Table 2-16. Rogue character in a data field
Building Room Capacity
Roscoe Theater A 470
Roscoe Theater B 236
Simon Theater A A198
Simon Theater B 330
Simon Theater C 121

To return the field to being entirely numeric, you could manually remove the value. But this could lead to important values being filtered out of the data set, changing the resulting analysis. Alternatively, most data tools feature a calculation function called Replace that allows the user to replace characters. In this example, you could clean the data entry by using Replace to delete the A. Look for what the data value should be before making any amendments to avoid leaving an incorrect value.

Learning to structure and prepare data can make your analysis easier and could even unlock other useful values in the data set.

The “Right” Data

Whether you have the “right” data to start your analysis is often determined not by the accessible data but by the question being posed. Without a clear understanding of what is needed, you’ll find it’s virtually impossible to provide the right answers. As I’ve become a better analyst, I’ve learned how to identify what the stakeholder actually needs. A number of factors prevent the stakeholder from asking for their real needs. These range from the availability of data to the situation that the need has arisen from (Figure 2-15).

Requirement gathering challenges
Figure 2-15. Requirement-gathering challenges
Context

A person trying to find answers from data must always understand the context of the question being asked. For example, the answer to even a simple question like “What’s happened to our profits?” differs greatly depending on the global macroeconomic situation, the organization’s stage of development, and even when the question was last asked.

The organization’s context isn’t the only one to understand; the personal context of the individual asking the question is important too. Maybe they’re under pressure because they’re not meeting their targets and thus require a more analytical answer about their performance and how to improve it. Or perhaps the stakeholder is performing well and wants the analysis to demonstrate just how far ahead they are compared to expectations. Without clarity on context, it’s unlikely you will be able to use data to show what the stakeholder requires.

Stakeholder knowledge

The stakeholder’s knowledge is a key factor in whether they will be able to articulate what they need. Knowledge in this regard has two components: subject matter expertise and data skills. Subject matter expertise is often why someone has the role they do in an organization. Is the individual highly experienced in their field? Are they renowned within the organization for their level of knowledge about how the organization works? Their level of expertise affects the level of detail the analysis might go into. If the stakeholder is new to their role or is more of a generalist manager, the requirements might remain at a higher level—in which case the analysis will need to include a lot more contextual information rather than being deeply nuanced.

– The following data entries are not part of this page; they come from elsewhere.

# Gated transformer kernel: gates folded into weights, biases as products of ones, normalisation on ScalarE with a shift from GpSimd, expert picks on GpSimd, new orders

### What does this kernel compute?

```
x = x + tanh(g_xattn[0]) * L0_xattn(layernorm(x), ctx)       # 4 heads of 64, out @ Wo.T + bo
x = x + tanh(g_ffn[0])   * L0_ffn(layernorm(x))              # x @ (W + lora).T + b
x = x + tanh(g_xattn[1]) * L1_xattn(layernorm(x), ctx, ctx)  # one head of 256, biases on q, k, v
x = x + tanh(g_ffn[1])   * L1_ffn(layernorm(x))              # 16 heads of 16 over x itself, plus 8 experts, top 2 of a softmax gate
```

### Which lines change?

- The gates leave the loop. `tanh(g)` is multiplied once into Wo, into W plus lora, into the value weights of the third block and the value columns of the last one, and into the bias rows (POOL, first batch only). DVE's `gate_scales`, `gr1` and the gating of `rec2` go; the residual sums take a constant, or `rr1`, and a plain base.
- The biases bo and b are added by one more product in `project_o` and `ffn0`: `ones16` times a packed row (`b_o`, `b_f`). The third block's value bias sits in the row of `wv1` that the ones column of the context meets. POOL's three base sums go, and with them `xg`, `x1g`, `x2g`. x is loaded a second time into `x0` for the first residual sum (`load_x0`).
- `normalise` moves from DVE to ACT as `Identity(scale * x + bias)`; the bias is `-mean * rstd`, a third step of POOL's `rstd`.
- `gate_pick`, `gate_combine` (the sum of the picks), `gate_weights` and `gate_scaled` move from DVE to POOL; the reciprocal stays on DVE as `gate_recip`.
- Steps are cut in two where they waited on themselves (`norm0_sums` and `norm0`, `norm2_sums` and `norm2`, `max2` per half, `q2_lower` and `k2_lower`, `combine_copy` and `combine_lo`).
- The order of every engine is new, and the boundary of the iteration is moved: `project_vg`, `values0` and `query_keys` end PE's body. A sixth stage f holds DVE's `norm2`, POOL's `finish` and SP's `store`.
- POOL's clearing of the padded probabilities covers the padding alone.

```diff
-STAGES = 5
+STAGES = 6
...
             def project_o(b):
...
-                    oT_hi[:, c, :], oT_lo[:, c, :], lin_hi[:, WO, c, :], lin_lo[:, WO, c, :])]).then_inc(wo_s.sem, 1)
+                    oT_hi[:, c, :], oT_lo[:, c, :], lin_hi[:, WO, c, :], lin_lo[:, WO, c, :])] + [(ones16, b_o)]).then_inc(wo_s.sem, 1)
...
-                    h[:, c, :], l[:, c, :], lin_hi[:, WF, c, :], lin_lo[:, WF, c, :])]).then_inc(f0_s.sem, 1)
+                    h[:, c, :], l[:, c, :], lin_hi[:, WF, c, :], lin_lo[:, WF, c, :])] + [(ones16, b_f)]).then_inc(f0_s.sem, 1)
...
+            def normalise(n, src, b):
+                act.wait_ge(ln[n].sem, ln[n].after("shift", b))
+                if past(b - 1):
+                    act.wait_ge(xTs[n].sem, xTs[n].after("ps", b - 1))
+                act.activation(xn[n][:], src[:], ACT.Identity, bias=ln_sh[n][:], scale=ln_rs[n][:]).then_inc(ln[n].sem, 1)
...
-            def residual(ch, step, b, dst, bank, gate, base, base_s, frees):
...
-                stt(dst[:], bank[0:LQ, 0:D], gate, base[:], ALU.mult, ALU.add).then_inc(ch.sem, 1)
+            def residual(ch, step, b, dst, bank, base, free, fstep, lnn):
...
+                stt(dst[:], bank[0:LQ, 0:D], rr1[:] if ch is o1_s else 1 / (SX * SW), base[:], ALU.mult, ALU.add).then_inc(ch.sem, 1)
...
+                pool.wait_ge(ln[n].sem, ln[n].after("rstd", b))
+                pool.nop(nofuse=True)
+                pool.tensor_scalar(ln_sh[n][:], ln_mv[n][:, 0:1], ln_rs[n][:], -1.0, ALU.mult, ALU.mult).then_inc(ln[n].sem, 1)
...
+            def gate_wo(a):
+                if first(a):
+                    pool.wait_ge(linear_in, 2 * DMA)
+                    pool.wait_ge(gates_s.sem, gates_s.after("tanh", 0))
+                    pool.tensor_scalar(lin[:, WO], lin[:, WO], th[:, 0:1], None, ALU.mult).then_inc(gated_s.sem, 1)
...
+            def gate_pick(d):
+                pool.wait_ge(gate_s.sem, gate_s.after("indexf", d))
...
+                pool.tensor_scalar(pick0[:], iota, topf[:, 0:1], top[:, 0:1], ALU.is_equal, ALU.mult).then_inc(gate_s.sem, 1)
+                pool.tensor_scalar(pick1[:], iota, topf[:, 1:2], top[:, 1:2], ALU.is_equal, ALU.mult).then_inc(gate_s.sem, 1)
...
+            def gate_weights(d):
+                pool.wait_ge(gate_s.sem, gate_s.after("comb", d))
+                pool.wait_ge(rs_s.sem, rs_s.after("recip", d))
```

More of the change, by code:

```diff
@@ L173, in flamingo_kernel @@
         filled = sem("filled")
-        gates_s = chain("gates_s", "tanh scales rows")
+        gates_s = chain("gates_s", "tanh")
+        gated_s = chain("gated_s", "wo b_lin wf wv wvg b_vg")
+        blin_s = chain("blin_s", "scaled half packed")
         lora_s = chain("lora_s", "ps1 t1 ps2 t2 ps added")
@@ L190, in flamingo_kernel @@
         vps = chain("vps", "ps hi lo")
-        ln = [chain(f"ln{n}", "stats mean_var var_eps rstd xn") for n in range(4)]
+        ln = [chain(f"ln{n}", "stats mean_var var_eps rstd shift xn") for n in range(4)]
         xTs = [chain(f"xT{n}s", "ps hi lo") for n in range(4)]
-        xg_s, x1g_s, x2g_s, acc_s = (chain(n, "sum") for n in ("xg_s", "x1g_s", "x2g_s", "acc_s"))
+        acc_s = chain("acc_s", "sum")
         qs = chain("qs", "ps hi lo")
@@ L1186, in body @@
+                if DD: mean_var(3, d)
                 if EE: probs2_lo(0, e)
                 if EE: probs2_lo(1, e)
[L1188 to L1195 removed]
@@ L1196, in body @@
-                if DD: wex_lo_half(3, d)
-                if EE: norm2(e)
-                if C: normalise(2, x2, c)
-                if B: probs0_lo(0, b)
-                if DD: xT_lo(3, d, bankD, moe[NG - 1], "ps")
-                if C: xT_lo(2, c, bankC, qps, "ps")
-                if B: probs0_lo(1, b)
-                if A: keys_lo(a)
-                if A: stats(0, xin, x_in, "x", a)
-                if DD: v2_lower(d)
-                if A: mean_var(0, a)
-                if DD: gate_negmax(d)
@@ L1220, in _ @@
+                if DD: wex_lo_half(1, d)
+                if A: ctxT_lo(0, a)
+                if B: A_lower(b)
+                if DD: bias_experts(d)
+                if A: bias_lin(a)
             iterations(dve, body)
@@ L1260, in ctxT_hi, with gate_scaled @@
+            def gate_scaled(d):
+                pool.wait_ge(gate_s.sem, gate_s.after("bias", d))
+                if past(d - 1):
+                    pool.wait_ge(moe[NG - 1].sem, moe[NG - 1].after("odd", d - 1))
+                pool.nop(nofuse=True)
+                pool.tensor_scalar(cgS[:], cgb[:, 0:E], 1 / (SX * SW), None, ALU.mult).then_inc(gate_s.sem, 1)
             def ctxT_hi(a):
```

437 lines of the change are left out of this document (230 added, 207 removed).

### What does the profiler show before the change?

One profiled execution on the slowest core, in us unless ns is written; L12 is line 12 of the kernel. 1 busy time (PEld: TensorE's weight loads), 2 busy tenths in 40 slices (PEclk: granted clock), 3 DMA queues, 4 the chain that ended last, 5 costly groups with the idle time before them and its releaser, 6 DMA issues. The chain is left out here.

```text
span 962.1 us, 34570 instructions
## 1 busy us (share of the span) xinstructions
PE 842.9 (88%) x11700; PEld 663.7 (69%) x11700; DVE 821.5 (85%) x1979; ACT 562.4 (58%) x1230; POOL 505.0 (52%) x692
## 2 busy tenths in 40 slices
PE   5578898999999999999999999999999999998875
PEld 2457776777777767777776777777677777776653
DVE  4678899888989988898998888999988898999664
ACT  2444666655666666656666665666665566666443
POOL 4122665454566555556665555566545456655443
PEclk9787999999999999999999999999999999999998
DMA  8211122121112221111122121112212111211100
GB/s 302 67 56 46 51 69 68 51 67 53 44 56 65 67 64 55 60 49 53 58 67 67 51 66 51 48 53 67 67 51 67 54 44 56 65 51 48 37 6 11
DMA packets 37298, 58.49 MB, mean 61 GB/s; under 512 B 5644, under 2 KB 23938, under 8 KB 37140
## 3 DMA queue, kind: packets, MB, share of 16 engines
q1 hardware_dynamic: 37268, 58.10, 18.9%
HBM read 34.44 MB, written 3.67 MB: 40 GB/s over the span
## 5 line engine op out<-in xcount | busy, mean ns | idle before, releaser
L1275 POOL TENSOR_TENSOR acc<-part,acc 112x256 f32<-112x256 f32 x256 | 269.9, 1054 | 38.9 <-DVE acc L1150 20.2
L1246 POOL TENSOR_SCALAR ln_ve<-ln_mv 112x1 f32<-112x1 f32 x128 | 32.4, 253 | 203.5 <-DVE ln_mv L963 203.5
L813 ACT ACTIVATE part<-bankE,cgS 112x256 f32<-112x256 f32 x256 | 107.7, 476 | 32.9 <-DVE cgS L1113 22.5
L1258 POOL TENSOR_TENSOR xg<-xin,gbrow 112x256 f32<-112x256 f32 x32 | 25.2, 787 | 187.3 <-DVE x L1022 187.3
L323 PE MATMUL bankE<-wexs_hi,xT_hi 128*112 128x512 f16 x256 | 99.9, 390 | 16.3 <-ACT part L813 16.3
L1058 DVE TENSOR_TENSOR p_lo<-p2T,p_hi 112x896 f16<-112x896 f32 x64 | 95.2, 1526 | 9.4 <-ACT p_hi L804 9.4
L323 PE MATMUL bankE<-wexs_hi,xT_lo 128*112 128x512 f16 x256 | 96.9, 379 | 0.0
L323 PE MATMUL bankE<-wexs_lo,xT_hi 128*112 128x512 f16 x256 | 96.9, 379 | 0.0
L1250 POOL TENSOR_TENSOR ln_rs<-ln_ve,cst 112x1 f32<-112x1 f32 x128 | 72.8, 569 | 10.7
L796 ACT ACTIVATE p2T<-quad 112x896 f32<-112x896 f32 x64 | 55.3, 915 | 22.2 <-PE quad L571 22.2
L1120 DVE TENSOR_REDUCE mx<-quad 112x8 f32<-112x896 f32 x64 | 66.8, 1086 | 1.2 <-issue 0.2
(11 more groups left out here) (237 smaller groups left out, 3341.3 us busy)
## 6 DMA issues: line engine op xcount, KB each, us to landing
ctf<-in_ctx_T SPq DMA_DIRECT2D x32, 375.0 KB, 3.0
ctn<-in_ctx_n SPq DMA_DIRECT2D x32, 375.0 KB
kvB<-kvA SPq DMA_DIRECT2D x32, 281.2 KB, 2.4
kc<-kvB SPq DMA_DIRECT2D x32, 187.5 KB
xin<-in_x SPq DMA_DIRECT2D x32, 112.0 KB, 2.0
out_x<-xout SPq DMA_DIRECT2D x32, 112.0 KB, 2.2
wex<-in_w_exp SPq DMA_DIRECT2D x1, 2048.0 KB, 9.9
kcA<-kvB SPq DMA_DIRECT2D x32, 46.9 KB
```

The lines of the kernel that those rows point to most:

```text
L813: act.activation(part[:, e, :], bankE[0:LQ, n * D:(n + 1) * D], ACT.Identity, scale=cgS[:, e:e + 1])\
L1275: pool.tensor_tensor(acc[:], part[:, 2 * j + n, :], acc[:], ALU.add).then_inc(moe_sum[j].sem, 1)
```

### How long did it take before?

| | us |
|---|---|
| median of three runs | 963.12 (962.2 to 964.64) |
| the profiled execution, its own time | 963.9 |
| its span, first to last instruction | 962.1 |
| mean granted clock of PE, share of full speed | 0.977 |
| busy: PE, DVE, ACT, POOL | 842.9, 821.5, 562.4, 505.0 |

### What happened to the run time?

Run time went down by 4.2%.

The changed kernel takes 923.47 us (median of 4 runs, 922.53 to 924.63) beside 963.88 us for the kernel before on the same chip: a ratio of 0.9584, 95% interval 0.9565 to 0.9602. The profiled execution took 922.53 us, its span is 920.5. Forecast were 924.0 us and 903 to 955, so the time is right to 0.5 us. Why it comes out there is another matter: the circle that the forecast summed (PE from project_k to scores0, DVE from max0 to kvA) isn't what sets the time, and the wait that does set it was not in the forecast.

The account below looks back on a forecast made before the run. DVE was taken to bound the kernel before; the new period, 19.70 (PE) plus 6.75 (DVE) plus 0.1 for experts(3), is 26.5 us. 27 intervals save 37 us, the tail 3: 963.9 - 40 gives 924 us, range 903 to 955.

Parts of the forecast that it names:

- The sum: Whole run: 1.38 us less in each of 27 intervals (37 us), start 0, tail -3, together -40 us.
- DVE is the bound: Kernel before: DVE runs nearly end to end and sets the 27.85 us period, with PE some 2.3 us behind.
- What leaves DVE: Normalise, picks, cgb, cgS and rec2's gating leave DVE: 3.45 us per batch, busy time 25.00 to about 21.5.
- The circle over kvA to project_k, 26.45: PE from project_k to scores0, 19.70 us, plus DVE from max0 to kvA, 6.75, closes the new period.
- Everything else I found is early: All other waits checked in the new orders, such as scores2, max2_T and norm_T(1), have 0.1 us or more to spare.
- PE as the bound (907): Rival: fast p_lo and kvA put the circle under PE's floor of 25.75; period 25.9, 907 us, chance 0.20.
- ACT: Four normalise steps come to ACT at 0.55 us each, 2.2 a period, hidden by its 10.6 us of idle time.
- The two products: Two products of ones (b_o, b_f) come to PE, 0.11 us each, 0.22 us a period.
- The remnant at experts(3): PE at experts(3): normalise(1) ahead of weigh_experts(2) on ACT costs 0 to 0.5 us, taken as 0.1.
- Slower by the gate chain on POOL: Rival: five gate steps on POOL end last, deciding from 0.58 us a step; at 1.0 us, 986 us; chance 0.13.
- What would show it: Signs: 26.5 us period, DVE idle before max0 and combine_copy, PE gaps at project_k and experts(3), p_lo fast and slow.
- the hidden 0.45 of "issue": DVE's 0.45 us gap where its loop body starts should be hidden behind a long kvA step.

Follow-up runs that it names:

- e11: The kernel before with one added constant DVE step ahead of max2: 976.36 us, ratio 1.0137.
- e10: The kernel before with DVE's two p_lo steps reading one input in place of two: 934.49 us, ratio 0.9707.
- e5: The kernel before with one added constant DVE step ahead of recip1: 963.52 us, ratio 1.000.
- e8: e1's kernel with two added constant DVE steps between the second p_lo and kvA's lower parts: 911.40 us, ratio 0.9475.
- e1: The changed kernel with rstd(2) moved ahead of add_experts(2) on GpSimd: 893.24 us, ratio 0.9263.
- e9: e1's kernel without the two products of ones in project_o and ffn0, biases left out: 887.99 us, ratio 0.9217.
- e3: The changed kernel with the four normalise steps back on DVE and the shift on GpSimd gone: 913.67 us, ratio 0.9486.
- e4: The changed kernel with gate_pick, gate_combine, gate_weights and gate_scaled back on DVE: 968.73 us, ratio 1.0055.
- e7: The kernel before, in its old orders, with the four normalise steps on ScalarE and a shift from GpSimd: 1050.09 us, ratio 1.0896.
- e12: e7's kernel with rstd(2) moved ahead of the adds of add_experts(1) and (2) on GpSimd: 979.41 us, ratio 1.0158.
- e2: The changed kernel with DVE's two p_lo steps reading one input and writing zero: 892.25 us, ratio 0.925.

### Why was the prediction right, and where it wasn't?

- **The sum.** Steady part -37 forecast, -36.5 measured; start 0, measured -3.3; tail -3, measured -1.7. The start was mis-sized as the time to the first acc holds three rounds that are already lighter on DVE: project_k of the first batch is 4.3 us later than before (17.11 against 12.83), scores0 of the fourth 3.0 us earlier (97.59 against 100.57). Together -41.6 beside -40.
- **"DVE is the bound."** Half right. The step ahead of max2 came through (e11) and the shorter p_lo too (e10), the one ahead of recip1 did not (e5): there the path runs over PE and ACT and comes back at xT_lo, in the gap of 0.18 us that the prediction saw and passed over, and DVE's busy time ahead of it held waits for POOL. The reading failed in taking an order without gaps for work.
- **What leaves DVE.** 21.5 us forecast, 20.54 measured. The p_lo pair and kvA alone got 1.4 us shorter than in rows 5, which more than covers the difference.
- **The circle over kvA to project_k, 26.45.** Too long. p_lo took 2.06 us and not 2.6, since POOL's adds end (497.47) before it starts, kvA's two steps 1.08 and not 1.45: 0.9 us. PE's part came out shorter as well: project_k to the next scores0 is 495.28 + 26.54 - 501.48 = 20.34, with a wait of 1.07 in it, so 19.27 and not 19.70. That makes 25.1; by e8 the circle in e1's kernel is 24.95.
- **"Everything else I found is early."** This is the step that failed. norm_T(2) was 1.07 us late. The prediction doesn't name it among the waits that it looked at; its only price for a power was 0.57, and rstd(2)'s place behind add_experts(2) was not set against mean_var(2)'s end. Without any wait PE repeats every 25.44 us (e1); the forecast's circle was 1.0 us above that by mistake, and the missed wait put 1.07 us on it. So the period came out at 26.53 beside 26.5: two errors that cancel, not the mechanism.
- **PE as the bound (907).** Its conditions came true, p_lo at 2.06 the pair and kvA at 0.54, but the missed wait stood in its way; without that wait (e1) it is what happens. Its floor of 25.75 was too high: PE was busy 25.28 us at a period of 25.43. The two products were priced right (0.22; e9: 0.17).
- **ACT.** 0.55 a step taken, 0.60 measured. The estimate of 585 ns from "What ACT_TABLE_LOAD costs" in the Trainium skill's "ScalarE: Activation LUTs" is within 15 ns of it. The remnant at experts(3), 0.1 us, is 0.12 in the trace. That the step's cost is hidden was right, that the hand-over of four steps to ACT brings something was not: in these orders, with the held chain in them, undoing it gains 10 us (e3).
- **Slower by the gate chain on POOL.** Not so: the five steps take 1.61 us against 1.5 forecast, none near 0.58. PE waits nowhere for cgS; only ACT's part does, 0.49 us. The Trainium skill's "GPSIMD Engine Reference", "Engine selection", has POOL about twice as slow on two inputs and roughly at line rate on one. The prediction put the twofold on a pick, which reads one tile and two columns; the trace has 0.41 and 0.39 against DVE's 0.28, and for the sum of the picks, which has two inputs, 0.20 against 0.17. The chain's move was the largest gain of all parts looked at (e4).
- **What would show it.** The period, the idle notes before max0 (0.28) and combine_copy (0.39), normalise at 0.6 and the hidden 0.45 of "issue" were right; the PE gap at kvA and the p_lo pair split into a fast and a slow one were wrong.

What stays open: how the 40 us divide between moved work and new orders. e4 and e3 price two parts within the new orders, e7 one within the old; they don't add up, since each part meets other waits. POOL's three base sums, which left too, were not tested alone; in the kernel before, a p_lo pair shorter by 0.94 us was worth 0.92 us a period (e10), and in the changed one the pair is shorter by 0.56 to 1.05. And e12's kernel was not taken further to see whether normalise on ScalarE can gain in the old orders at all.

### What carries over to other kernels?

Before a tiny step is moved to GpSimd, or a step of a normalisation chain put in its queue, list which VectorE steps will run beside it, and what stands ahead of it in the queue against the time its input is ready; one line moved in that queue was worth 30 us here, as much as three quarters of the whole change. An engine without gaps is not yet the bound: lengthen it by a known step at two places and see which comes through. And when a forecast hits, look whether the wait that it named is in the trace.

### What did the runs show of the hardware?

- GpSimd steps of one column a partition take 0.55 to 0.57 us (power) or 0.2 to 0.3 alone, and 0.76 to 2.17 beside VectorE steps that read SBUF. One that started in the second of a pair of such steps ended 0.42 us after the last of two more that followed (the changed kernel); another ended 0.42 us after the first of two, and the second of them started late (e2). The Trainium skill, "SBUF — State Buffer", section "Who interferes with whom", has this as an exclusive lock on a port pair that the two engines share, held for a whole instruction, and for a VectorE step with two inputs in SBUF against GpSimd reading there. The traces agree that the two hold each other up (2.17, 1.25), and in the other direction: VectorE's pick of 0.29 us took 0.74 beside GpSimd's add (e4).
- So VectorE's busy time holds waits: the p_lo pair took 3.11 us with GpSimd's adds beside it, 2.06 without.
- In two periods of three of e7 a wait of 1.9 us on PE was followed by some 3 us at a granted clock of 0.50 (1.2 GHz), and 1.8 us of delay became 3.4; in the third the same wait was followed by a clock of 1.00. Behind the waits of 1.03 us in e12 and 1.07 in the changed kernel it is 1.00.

Simply knowing a lot about the subject of the data analysis isn’t enough for a deep, technical analysis. Knowing how data works in an organization, what can be achieved with data analytics, and what data is even available for analysis can dramatically change the requirements. A stakeholder with low data skills and data awareness is unlikely to form the perfect set of requirements. Few people will openly highlight their weaknesses, especially as they move up in an organization. Therefore, you’ll need to ask additional questions to deduce whether you should use your data skills to help the stakeholder ask for what they actually need.

Data availability

Obviously you can’t complete data analysis where the data doesn’t actually exist. But just because you don’t have access to the data now doesn’t mean you can’t get access. A valuable capability in an organization is knowing what data actually exists and where it resides. Being able to locate data quickly, or knowing who can, is a huge factor in being able to communicate with data effectively, because this knowledge can reduce the time it takes to find the data you need. With more data coming from external third parties or internet-based sources, being able to corral data for use in your analysis can change the requirements you are able to meet or promote. Without this knowledge, stakeholders are likely to ask broader questions for fear that the data won’t be available or that they seem naive.

Software functionality

Even if you have all the constituent parts listed thus far, the software must have the functionality to meet the set requirements. Often tools can be manipulated to meet requirements, and the internet is littered with work-arounds for software that doesn’t have a specific feature. Software functionality is frequently underestimated when setting requirements. A stakeholder who doesn’t know the capability of the software used in their organization often doesn’t request its full capability, even when achieving it is relatively easy. Certainly many data visualization tools are much more interactive than stakeholders initially perceive, which is why they ask for more closed requirements. This means they want a particular answer and won’t be open to the analysis being more exploratory.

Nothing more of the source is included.